As perguntas foram incómodas, como frequentemente são as boas perguntas. Em Dezembro, uma repórter da Fox em Washington apontou o microfone ao CEO da Apple, Tim Cook, que se encaminhava para encontros com senadores e congressistas:

– Senhor Cook, apoia o direito do povo chinês a protestar? ​Arrepende-se de restringir o acesso ao airdrop [uma funcionalidade para partilha de ficheiros entre dispositivos da Apple], que os manifestantes usam para contornar a vigilância do Governo chinês? Acha que é problemático fazer negócios com o Partido Comunista Chinês, que suprime os direitos humanos?

Cook seguiu o seu caminho, cabisbaixo, sem hesitações e sem uma palavra.

É possível dizer que o circunspecto executivo da Apple nunca faria comentários improvisados para uma televisão à entrada de uma sala de reuniões, independentemente do que fossem as perguntas.

Mas o certo é que a cena resume bem a postura da Apple e de muitas outras empresas ocidentais, que têm na China um mercado importante e, sobretudo, que dependem da enorme capacidade de manufactura chinesa para fabricarem os seus produtos. "Designed in California, Made in China" é o modus operandi da Apple há anos, sem que os consumidores sequer pestanejem e Cook, que está na Apple desde 1998 e cujo primeiro trabalho na empresa foi precisamente reformular as cadeias de produção, sabe melhor do que ninguém que a Apple não se pode dar ao luxo de irritar Pequim.

Tim Cook está agora na China, onde participou num fórum de alto nível (que o Financial Times descreve como o Davos chinês) e onde também se encontrou com o ministro do Comércio.
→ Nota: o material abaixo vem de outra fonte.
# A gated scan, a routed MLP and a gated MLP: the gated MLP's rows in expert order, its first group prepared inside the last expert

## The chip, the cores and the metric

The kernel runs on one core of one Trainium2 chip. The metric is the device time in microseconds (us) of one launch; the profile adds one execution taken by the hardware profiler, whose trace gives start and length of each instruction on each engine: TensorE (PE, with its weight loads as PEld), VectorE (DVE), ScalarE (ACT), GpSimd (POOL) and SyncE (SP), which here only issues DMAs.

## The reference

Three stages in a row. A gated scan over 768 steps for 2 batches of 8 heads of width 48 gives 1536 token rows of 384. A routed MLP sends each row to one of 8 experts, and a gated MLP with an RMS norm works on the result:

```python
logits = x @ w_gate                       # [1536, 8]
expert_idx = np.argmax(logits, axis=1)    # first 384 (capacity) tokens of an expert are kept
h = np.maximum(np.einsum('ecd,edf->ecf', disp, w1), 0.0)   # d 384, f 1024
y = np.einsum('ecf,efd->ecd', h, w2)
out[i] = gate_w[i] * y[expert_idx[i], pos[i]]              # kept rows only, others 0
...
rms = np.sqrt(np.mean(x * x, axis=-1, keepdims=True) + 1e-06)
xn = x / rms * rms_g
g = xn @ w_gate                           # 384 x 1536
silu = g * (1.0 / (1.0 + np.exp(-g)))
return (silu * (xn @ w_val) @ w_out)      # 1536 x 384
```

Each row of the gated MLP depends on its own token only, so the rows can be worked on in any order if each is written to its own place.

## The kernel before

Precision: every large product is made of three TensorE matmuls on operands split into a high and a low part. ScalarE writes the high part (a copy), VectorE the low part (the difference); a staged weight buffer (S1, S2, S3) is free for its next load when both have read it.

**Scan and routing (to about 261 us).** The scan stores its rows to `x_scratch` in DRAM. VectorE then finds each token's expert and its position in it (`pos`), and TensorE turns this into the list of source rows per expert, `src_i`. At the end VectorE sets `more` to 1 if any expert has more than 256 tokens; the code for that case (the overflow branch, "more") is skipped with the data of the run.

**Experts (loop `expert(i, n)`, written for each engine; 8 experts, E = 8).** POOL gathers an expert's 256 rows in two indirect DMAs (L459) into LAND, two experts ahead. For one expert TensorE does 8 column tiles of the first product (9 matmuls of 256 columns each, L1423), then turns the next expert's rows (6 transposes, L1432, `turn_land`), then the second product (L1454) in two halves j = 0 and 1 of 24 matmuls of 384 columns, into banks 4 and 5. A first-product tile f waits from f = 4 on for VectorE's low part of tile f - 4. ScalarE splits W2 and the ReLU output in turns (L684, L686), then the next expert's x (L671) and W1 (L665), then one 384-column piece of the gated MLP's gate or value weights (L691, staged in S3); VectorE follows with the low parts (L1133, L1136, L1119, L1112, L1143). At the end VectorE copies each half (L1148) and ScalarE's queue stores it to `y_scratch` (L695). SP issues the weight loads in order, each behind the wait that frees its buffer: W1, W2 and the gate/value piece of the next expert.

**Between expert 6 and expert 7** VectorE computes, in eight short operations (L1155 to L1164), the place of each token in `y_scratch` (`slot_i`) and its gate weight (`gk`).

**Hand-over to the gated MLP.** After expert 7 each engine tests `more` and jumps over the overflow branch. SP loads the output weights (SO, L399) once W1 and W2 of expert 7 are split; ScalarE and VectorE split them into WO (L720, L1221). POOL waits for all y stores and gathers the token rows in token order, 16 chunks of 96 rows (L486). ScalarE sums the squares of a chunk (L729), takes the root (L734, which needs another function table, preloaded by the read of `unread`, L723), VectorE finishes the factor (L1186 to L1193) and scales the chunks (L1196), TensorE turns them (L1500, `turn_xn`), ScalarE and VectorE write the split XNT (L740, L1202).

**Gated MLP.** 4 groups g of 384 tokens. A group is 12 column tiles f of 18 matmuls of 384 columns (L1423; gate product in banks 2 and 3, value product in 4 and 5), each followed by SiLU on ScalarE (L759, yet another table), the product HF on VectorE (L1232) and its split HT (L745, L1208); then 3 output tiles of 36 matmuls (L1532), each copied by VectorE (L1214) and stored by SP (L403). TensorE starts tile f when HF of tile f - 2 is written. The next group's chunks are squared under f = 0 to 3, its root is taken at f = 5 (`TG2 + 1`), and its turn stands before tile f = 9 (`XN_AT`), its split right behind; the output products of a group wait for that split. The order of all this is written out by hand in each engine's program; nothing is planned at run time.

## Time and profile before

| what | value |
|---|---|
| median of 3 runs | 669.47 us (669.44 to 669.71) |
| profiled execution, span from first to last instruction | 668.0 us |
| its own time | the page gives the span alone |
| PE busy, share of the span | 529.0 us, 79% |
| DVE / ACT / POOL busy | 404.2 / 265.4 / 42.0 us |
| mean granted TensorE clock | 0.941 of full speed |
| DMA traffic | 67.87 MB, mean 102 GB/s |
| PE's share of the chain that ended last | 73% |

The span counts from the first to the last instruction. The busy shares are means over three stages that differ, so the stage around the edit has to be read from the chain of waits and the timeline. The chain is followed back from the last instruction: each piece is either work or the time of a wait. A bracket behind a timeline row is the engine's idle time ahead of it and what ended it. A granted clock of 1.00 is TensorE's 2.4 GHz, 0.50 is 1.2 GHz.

Durante esta visita, o executivo americano foi mais prolífico nas palavras: "Não podíamos estar mais entusiasmados. A Apple e a China (...) cresceram juntas e por isso esta tem sido uma relação simbiótica". É verdade: a Apple renasceu das cinzas no final da década de 1990 para se tornar, nos anos seguintes, numa das mais importantes empresas do mundo; pela mesma altura, a economia chinesa ganhava um enorme fôlego, na sequência da adesão, em 2001, à Organização Mundial do Comércio. 

Numa altura de tensão nas relações sino-americanas, já foi notado o contraste entre a visita de Cook e a recente audição hostil do CEO do TikTok, Shou Zi Chew​, por parte dos legisladores nos EUA.

A Apple é particularmente dependente da China, mais do que as outras grandes tecnológicas americanas, pela razão simples de que é a única cujo principal negócio é vender dispositivos electrónicos, que requerem montagem em gigantescas cadeias de produção. O negócio da Microsoft, por exemplo, assenta sobretudo em software. A Amazon tem uma presença muito pequena na China, onde outras lojas online, com ecossistemas de compras e pagamentos próprios, captaram os renminbi dos consumidores. A Alphabet vive de anúncios online, num negócio que é muito mais ocidentalizado. A Uber acabou mesmo por assumir a derrota e deixar o mercado chinês.

A "relação simbiótica" pode explicar a postura de Cook. Mas a empresa americana está a tentar diversificar os países de origem dos seus produtos.

A principal aposta é a Índia (que, apesar das falhas, sempre fica uns bons lugares acima no ranking da democracia). No ano passado, e pela primeira vez, a Apple produziu na Índia o seu iPhone topo de gama. O ministro do Comércio e Indústria adiantou que a multinacional já fabrica 5% a 7% dos seus produtos naquele país, e que pretende aumentar essa quota para 25%. (A Índia, um país importante na produção de carros eléctricos, está também a tentar captar o fabrico de Tesla, mas sem sucesso.) 

Mesmo esta mudança não está inteiramente desligada da China. Aliás, tem ligações a um dos focos da atenção geopolítica nos dias que correm: algumas das fábricas que vão trabalhar na Índia para a Apple são subsidiárias da Foxconn, a conhecida fabricante taiwanesa.

Outro país aliciante para as fábricas que fornecem a Apple é o Vietname, onde já são feitos alguns produtos da marca e onde os salários são ainda mais baixos do que os chineses.

Porém, mesmo que tivesse interesse (que não tem), a Apple não tem hipóteses de reduzir drasticamente a sua dependência da China. Não se criam da noite para o dia enormes complexos fabris que são quase cidades, com toda a logística e competências que isso implica. E Tim Cook não tem outra hipótese que não continuar calado quando jornalistas lhe perguntarem por direitos humanos, e continuar a fazer elogios quando for de visita a Pequim.